On Engineering Discovery

Navigating changes in a complex environment

Dec 27, 2022

I’ve had the opportunity of building ‘greenfield’ software at different organisation sizes. Did at my own startup (that was a failure, more on that in a different post, I guess), at a series B funded startup, at a VC funded scale-up and now at a very large enterprise. I realise that as the size of the company grows, both the stakes and the complexity of the greenfield software goes up. There is so much more to building software than writing code, especially when building something from scratch. This article is an attempt at sharing some things I have found that worked well for me. YMMV.

Complexity

If you are doing any type of discovery, chances are that you are working on something complex, not merely complicated. There is a difference between complex systems and complicated systems. This HBR article does a fantastic job of describing the difference than I ever could. I highly recommend reading it. A quote from the article -

Practically speaking, the main difference between complicated and complex systems is that with the former, one can usually predict outcomes by knowing the starting conditions.
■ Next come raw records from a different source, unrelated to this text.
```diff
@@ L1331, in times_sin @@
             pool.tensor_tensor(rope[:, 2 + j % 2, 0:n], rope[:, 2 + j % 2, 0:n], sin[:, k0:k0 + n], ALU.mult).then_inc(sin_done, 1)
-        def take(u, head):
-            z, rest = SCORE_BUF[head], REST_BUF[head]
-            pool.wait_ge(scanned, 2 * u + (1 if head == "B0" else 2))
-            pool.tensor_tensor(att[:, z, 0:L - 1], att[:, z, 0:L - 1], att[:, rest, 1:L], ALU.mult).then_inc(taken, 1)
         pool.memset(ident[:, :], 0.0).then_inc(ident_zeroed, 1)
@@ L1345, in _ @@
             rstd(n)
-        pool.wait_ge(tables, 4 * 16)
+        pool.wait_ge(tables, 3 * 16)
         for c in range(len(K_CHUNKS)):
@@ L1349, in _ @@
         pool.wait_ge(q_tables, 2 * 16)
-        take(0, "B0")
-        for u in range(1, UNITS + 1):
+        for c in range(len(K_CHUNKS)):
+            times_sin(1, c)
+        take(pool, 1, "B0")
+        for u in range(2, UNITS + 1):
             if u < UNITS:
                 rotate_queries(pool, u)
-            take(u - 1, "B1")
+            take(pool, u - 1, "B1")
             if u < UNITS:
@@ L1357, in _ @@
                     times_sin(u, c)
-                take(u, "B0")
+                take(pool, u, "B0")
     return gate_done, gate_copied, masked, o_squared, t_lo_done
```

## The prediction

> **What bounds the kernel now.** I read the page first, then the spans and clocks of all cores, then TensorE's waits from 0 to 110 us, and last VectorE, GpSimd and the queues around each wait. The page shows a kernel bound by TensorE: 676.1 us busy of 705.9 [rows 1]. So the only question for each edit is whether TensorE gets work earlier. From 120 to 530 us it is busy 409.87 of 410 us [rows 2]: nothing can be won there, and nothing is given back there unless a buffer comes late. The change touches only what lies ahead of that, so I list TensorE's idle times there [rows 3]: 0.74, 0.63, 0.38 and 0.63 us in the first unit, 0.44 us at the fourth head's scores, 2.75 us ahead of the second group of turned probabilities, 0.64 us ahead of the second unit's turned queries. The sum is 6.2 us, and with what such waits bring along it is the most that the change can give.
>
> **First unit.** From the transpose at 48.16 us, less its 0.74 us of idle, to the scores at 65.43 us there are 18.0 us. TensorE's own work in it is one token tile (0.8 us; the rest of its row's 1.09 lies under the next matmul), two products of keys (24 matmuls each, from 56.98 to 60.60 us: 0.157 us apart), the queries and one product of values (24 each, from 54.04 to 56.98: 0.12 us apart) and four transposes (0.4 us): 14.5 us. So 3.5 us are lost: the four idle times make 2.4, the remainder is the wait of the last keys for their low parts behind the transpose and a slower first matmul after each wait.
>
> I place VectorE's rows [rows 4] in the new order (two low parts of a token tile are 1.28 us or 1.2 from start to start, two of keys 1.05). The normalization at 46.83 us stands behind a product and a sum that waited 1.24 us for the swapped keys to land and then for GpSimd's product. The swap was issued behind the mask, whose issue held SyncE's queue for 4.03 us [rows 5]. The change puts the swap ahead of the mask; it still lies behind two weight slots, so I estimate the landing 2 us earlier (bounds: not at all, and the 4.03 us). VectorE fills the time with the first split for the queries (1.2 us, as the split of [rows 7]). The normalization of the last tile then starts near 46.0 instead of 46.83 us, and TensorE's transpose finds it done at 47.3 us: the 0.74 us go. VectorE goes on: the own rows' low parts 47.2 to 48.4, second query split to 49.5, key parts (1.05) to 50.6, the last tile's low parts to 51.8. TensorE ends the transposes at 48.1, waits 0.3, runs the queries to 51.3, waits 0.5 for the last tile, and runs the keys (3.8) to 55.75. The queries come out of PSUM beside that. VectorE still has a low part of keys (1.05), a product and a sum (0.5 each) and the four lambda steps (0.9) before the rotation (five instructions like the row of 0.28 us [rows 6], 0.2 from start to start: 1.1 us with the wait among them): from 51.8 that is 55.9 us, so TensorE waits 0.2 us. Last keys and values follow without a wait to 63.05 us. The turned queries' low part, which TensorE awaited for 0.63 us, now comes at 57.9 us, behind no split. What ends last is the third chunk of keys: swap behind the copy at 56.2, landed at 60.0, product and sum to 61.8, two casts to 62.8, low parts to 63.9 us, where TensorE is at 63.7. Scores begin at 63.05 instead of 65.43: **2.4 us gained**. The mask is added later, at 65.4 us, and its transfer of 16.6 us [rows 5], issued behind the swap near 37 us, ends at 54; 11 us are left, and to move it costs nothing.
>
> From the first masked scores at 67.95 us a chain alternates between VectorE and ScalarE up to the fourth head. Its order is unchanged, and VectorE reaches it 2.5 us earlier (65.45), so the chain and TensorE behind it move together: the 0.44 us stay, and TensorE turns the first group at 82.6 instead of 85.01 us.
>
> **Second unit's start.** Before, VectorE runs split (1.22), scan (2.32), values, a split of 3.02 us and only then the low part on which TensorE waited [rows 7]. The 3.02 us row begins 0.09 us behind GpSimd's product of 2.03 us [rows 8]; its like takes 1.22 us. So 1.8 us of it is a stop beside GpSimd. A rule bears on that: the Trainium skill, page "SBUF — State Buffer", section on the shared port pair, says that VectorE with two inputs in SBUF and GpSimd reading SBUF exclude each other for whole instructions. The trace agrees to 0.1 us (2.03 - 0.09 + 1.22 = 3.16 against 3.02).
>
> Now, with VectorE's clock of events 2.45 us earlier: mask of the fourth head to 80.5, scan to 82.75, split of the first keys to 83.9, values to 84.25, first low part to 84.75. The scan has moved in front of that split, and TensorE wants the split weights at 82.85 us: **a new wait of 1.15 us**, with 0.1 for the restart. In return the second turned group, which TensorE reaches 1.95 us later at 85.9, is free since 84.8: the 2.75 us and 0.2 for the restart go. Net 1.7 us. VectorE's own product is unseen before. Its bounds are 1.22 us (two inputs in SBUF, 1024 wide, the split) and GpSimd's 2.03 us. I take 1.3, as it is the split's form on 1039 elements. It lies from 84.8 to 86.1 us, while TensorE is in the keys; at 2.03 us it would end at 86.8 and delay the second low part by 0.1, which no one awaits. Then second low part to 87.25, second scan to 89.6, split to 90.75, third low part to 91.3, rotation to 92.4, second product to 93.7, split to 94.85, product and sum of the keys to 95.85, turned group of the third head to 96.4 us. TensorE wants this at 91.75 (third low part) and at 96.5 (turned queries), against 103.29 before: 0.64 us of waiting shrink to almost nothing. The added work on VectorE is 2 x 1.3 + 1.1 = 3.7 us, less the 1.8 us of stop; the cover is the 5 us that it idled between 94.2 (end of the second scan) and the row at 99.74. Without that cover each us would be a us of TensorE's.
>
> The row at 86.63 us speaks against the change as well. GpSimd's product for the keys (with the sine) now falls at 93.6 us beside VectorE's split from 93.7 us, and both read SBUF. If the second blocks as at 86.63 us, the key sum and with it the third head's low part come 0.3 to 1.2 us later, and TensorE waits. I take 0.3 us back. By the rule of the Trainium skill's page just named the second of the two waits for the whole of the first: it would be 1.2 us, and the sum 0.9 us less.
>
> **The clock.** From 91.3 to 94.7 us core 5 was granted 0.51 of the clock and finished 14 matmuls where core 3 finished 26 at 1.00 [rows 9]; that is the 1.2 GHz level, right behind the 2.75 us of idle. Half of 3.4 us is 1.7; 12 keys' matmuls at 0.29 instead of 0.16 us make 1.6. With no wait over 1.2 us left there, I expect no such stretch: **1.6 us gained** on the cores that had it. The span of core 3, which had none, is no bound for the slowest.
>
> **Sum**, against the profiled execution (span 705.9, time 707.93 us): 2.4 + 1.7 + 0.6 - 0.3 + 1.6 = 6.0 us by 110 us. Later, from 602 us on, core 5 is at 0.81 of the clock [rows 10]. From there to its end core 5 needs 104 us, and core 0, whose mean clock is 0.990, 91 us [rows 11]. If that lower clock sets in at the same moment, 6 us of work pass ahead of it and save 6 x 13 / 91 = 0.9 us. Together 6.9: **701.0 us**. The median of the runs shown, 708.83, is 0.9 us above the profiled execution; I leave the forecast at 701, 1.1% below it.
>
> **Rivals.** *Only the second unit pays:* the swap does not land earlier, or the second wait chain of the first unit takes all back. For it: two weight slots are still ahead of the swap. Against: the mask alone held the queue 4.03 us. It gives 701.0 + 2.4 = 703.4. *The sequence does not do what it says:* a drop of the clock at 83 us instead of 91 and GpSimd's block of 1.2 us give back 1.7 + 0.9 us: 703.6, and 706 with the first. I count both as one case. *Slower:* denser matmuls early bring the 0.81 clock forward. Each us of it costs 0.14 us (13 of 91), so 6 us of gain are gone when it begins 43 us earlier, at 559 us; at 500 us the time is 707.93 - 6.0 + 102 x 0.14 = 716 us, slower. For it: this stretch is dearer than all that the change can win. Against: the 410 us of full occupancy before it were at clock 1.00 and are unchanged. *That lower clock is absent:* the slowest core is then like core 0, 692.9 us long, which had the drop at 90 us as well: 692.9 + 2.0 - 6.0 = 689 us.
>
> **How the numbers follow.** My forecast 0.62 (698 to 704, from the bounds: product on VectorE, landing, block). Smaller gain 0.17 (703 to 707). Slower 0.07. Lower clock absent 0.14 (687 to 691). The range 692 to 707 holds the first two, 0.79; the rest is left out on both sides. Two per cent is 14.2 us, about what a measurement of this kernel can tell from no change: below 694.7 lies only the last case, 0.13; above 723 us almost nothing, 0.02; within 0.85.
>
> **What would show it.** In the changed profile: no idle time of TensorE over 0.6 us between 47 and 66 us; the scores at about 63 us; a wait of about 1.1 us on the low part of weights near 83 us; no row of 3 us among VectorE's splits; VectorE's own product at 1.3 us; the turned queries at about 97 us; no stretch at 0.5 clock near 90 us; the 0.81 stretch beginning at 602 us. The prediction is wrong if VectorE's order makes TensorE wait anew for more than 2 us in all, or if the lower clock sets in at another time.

In a complex system, the same starting conditions can produce different outcomes, depending on the interactions of the elements in the system.

The characteristic of a system where it’s output is dependent on the type of interactions between the elements it is composed of is referred to as its emergent behaviour. The whole is greater than the sum of its parts. There is an entire field of cross disciplinary science referred to as complexity theory that describes this characteristic as being ‘emergent’.

Software architecture is an example of an emergent property of a social system. In our jobs, we work in teams, with other teams, in an org, with other orgs - all of which are social systems. If we ask N groups of people to “design” a software architecture to solve a loosely defined problem, it is very likely that we will get close to ‘N’ different architectures. The architectures are influenced by both the people in the groups and interactions between them. Architecture is an emergent property of a complex social system.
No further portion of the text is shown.